El derecho de propiedad privada es otorgado por el Estado (decisión autoritaria) o es inherente al ser humano, y este debe tener decisión y control sobre lo que el Estado le quita.
El recurso privado es para la redistribución o la llamada “justicia social” y puede arbitrariamente disponer de él impíamente, o es una herramienta de progreso individual que impacta en el colectivo social.
El Estado puede intervenir para corregir lo que entienda son “fallas” del intercambio de valor entre las personas, o el Estado está limitado por el derecho de propiedad privada a ajustarse a la conformidad del uso que se hará de los recursos que aporta.
El problema que mantiene estancados a los pueblos es la falta de límites claros al poder central, permitiendo que la esfera de lo público devore constantemente la soberanía de lo privado.
Cuando la voluntad política es volátil y propende al abuso del derecho privado de decidir cuánto se aporta y para qué, la única defensa del ciudadano es una estructura constitucional que actúe como un «freno de mano» automático, y una estructura judicial con poder, recursos y decisión de salvaguardar los derechos individuales.
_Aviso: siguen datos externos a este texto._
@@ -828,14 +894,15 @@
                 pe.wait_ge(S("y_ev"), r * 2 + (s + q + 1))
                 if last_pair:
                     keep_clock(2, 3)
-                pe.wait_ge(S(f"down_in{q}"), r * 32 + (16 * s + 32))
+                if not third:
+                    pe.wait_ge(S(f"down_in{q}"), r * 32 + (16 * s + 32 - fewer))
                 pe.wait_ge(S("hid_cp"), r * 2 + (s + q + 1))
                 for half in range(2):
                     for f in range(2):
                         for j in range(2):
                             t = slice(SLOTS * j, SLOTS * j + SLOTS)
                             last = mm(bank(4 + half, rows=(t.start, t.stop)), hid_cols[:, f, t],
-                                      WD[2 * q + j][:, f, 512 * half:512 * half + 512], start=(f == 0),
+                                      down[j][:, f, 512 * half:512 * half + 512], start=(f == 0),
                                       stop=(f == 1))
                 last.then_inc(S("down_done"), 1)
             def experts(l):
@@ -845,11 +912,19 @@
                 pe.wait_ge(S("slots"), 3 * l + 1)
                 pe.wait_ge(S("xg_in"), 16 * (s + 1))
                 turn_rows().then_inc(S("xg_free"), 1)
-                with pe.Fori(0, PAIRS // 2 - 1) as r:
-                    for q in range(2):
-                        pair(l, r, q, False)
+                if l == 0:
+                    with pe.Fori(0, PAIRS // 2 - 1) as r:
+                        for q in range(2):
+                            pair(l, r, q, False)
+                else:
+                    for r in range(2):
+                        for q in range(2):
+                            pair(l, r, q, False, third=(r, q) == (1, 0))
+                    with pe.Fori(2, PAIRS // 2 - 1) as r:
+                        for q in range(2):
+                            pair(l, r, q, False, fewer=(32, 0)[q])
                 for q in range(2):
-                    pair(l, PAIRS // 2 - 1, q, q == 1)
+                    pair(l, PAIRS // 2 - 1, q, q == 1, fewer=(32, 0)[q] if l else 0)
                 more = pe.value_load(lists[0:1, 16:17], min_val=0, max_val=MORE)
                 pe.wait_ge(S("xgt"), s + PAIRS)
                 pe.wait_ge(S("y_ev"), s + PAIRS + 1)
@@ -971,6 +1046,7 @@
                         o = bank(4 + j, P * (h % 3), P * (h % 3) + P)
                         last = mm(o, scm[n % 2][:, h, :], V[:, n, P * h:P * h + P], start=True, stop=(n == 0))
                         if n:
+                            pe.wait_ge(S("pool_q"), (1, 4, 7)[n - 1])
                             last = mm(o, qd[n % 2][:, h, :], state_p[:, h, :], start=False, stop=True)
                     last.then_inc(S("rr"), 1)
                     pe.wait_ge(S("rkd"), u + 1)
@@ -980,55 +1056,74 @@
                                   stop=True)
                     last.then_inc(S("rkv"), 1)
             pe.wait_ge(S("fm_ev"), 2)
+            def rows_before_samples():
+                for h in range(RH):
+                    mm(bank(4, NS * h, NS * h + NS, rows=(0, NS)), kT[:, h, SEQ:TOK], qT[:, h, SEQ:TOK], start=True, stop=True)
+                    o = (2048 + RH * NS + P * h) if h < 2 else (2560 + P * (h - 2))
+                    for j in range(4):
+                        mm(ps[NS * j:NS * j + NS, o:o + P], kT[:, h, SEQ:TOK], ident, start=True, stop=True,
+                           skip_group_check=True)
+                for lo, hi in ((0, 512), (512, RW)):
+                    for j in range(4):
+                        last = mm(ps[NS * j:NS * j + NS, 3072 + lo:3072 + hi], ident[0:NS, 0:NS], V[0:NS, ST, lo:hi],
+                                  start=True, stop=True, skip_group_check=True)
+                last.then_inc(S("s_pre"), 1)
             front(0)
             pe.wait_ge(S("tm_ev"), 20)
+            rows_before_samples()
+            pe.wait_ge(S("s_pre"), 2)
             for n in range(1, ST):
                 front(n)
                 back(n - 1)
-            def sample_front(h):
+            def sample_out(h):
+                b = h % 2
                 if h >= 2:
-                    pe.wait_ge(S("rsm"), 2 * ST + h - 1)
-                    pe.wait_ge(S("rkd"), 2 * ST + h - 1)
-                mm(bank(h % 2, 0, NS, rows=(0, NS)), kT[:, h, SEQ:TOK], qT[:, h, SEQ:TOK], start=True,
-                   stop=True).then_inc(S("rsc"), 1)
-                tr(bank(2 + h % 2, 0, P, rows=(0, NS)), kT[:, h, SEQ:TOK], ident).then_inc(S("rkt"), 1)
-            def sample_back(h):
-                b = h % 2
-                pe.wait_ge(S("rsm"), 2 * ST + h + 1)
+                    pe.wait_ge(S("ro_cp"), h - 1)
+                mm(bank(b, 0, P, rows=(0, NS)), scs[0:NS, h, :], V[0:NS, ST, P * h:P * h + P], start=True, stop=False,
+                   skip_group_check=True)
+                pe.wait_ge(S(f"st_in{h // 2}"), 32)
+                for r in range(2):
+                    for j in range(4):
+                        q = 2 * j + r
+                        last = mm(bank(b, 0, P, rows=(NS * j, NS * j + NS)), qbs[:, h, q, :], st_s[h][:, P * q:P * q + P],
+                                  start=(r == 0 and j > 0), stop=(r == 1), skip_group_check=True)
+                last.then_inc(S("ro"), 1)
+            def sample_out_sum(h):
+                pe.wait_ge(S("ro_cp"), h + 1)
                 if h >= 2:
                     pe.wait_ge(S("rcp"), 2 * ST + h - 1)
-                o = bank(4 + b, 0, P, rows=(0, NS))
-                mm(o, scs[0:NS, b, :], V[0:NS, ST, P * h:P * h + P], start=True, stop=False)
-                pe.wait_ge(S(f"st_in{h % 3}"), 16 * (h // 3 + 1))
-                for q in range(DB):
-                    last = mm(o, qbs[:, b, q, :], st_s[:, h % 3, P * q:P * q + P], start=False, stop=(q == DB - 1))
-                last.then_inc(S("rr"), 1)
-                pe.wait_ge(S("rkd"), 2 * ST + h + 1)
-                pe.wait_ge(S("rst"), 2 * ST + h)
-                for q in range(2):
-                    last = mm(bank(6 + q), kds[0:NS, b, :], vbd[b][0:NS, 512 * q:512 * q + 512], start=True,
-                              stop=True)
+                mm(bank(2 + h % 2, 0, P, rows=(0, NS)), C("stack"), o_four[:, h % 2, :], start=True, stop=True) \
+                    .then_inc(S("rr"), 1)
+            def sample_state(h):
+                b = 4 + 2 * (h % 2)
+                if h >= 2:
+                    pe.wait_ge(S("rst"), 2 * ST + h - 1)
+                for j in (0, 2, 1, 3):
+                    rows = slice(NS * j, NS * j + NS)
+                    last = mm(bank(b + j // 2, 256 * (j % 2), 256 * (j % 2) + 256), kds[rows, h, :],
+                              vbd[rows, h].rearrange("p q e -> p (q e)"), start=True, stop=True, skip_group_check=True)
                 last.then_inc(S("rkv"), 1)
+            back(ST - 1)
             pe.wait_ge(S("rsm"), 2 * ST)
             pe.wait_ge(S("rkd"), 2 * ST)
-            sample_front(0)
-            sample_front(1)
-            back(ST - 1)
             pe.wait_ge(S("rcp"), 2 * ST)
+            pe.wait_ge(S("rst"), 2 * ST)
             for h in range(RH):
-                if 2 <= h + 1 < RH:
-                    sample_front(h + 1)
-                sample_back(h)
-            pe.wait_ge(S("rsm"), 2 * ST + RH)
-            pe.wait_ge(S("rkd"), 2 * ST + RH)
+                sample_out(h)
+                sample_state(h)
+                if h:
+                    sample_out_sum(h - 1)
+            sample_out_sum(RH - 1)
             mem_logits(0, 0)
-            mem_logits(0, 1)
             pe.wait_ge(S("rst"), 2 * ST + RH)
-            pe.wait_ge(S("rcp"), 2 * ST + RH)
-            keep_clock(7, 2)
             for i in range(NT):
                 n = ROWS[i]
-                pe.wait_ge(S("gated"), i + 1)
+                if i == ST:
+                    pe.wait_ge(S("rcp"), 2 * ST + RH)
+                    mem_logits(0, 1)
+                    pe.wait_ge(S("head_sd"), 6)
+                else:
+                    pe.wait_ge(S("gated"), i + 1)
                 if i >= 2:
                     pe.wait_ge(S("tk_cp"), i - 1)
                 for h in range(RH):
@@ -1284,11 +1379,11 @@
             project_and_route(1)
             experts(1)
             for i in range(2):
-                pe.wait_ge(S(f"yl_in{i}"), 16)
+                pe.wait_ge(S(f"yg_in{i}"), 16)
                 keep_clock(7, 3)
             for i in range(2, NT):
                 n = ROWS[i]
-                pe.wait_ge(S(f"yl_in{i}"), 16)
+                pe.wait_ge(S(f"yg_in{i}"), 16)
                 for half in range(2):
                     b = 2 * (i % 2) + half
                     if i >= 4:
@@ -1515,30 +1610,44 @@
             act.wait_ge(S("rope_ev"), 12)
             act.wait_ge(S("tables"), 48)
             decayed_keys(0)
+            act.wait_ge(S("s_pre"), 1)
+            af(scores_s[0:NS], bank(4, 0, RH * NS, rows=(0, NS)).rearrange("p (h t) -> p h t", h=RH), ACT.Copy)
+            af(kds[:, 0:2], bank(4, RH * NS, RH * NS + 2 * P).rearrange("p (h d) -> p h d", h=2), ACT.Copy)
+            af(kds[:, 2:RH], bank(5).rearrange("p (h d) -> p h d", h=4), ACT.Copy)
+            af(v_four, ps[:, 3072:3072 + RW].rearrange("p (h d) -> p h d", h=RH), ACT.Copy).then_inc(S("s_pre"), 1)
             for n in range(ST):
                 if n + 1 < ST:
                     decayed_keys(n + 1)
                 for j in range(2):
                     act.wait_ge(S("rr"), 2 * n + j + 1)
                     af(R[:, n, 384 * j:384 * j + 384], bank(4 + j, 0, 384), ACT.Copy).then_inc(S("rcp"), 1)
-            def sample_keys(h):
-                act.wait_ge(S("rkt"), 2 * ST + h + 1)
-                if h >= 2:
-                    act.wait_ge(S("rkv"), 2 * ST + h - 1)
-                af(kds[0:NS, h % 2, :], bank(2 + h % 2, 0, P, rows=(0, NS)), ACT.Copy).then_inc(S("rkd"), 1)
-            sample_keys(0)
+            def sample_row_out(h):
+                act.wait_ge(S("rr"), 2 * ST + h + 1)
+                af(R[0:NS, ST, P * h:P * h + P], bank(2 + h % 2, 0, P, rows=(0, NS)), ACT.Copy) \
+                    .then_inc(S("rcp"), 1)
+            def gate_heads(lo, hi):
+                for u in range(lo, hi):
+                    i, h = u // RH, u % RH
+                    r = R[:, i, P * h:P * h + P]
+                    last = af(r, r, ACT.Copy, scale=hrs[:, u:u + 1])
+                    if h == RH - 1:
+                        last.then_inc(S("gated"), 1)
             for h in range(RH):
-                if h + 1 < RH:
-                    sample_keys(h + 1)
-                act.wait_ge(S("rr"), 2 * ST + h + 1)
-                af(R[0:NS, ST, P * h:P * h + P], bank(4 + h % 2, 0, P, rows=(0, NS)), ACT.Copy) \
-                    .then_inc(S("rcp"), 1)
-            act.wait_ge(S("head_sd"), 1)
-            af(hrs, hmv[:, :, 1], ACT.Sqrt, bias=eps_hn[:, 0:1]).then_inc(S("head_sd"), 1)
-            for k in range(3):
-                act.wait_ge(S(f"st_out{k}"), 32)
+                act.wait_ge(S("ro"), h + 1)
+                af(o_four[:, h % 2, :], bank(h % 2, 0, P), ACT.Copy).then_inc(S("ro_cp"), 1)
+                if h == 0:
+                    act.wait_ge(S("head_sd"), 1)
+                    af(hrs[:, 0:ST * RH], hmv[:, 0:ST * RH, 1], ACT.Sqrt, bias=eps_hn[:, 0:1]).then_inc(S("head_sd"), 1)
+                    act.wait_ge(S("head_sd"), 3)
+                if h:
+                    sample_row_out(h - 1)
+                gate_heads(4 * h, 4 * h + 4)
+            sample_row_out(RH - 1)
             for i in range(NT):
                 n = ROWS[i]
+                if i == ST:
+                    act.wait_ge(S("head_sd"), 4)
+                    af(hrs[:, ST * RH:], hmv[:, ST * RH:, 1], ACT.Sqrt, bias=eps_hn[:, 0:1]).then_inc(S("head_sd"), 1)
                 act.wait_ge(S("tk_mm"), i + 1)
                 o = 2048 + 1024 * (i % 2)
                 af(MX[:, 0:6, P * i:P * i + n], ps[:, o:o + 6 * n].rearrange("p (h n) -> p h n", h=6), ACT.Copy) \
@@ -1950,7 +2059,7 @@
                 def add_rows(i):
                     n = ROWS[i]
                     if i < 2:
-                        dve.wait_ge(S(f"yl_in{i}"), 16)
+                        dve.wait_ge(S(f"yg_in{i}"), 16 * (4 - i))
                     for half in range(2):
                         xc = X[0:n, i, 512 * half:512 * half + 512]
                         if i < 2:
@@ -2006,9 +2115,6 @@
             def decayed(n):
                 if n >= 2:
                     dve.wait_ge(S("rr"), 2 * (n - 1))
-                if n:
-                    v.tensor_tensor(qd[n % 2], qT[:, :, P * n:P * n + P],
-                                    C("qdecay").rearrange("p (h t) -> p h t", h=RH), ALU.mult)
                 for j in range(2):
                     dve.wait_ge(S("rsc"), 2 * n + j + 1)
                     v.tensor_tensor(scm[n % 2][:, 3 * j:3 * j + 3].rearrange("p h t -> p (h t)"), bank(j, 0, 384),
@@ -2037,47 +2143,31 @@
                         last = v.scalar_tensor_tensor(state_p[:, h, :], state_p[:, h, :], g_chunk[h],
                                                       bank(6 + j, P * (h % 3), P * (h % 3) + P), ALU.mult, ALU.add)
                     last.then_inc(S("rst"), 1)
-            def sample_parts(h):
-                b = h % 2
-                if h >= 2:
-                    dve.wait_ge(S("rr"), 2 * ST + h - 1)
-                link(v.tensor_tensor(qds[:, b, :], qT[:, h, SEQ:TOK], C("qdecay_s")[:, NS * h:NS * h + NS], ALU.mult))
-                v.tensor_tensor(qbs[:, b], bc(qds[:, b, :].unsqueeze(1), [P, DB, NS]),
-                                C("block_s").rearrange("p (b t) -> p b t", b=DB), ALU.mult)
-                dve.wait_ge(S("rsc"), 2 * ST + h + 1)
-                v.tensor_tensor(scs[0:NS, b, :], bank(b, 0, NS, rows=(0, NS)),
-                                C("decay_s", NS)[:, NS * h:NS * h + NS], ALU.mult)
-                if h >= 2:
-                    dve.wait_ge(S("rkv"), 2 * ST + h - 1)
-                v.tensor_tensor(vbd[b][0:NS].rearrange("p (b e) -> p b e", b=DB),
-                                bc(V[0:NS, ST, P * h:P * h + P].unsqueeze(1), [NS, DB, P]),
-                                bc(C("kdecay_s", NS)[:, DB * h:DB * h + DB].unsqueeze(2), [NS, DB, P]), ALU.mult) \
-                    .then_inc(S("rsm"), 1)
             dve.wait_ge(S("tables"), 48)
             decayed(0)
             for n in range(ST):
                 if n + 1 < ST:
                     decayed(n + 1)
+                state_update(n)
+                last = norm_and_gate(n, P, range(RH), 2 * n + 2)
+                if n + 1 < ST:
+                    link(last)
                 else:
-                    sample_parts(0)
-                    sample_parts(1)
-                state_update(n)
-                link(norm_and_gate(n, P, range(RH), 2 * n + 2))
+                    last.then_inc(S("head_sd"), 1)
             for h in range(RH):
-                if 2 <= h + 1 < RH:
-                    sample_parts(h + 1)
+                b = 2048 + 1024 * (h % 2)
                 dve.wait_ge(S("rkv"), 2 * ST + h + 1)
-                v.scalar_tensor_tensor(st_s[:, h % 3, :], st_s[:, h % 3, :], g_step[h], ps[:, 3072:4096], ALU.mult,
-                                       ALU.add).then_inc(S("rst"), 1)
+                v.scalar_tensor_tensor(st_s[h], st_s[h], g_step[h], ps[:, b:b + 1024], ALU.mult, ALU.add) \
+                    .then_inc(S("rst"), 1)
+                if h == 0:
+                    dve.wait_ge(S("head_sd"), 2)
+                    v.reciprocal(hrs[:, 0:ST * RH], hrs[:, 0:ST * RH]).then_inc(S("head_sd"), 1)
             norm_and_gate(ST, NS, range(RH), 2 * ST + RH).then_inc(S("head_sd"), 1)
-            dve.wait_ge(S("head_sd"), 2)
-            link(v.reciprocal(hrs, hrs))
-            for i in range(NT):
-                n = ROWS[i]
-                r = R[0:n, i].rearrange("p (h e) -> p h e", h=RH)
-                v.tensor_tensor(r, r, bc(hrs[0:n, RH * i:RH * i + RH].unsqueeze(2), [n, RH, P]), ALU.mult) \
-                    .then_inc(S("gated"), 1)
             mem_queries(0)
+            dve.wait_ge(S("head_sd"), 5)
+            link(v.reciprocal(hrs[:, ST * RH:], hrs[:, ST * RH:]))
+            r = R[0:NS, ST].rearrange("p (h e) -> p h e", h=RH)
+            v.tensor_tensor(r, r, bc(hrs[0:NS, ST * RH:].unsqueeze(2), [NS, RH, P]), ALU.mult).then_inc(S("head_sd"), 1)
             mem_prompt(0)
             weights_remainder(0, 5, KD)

Si analizamos cómo implementar esos límites rígidos para proteger la propiedad legítima, surgen tres pilares fundamentales que podrían blindar a una sociedad:
La Cláusula de Soberanía Temporal
Inspirada en la idea de que «la tierra pertenece a los vivos», esta norma impediría que el gobierno actual comprometa el capital de las próximas generaciones, prohibiendo constitucionalmente emitir deuda pública que supere el ciclo de vida del gobierno de turno, a menos que se cuente con una mayoría especial (75% o más) del cuerpo electoral.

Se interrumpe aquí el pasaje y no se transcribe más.